Of course, the film retains many Zach Snyder touches.  There's lots of shots that abruptly brake to super-slo-mo (particularly when talons are within an inch of slashing nastily at someone's face).  Camerawork is heightened by a full chorus and a woman ululating along the Aeolian scale.  The color palette, particularly for the battle scenes, is "burnt somber", with slashes of red here and there.  Yet the message is the opposite of 300.  In 300, only the strong were worthy of survival, while the weak were left to die in the elements.  In this movie, the Guardians' stated mission is to mend the weak, heal what is broken, and vanquish evil.  (I guess the Spartans were all about vanquishing evil, too, but they did it with abdominal crunches).

So, the story, in a nutshell: Soren, a fluffy young barn owl being raised in a big tree, thrills to the bedtime stories his father tells him of the Guardians of Ga'Hoole.  After a gravitational mishap, in which Soren and his brother Kludd fall out of the Cute Tree and hit every branch on the way down, the two find themselves kidnapped by a band of evil owls called the Pure Ones.  They are taken to a bleak mountain lair, where Soren is put to work dissecting owl pellets and picking out flecks of metal which the evil owls are using to construct a humungous plasmatic gizzard-zapper.  (What these fragments of metal are, or why mice eat them, goes unexplained.  I just assumed it was cheese-flavored unobtanium, and didn't worry my pretty little head about it any more.)

After his capture, Soren befriends a tiny elf owl named Gylfie.  Together the two of them resist the indoctrination ritual known as "moonblinking", in which the owls stare up at a beautiful object for hours until they forget who they are and where they came from.  In certain circles, this is known as "davidblinking".  The sensation will be familiar to viewers of Pope Joan.

Meanwhile, Hugo Weaving secretly teaches Soren and Gylfie to fly and then helps them escape.  On their journey to Ga'Hoole, they meet a pair of owls called Twilight and Digger, and this is where the film gets really interesting.  And it wasn't just me - the rest of the audience perked up noticeably when Digger arrived and raised the energy level.  Digger is just the cutest lil' thang ever, from his white eyebrows to his spotty head to his hoppy, nervous personality.  He's a bit exhausting to watch, but I suppose burrowing owls (Squeeus caffeinus) do have a tendency to twitch around a lot and act agitated.  And boy, can he ever dig.  I'd love to hire Digger to plant some rosebushes.

It's a testament to David's skill that when he first spoke, I didn't even recognize his voice.  I'm not sure what I was expecting - an owl with an eerie Spartan relish for violence, maybe - but Digger's voice fits perfectly with the character and the tone of the movie.  He doesn't sound like a child, but he sounds childlike, if that makes sense.  He also had great lines and got some of the biggest laughs from the audience: "Just because it's sound, doesn't make it music.".  The little girl behind us whispered "That owl is my favorite, he's the cutest one!" and I thought, "You don't know the half of it, my small friend".

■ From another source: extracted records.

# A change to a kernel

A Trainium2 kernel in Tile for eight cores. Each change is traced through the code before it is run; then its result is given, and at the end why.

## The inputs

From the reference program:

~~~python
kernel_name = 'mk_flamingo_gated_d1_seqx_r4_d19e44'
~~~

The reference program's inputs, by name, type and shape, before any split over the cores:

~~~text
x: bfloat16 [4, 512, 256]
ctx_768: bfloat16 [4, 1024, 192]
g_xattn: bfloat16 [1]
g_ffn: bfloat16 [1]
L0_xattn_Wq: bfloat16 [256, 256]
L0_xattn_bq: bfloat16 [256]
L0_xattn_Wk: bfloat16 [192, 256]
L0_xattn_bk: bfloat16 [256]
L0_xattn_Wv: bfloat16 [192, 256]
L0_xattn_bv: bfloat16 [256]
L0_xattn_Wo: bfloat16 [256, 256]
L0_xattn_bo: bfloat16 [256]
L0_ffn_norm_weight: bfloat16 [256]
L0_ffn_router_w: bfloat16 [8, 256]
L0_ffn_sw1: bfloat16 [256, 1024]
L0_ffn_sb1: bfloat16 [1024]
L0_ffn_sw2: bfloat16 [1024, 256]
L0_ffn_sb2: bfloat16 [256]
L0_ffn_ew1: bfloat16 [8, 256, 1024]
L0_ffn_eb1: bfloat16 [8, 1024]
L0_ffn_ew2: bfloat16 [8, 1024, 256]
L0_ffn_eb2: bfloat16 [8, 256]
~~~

Unfortunately, Digger sort of disappears for the remainder of the movie, which focuses on the relationship between Soren and his mentor, Owlby-Wan Kenobi - er, Ezylryb - as the young owl learns to "trust his gizzard" to fly through windstorms, lightning,  and blizzards.  There's a climactic battle scene, Guardians vs. Pure Ones, in which Soren uses a flaming teapot to disable a winch that shuts off the electrostatic plasma lamp which is paralyzing the Gahooligans' gizzards so they can't move....or something.  OK, maybe the plot isn't the strong point of this movie.

Digger, being a burrower, isn't exactly at home in the sky, so he doesn't feature hugely in the battle scenes.  But at the end, along with the others, he is rewarded for his valor with a Purple Hoot medal.

Oh sorry, that was really bad.  Even Digger would be ashamed of that pun.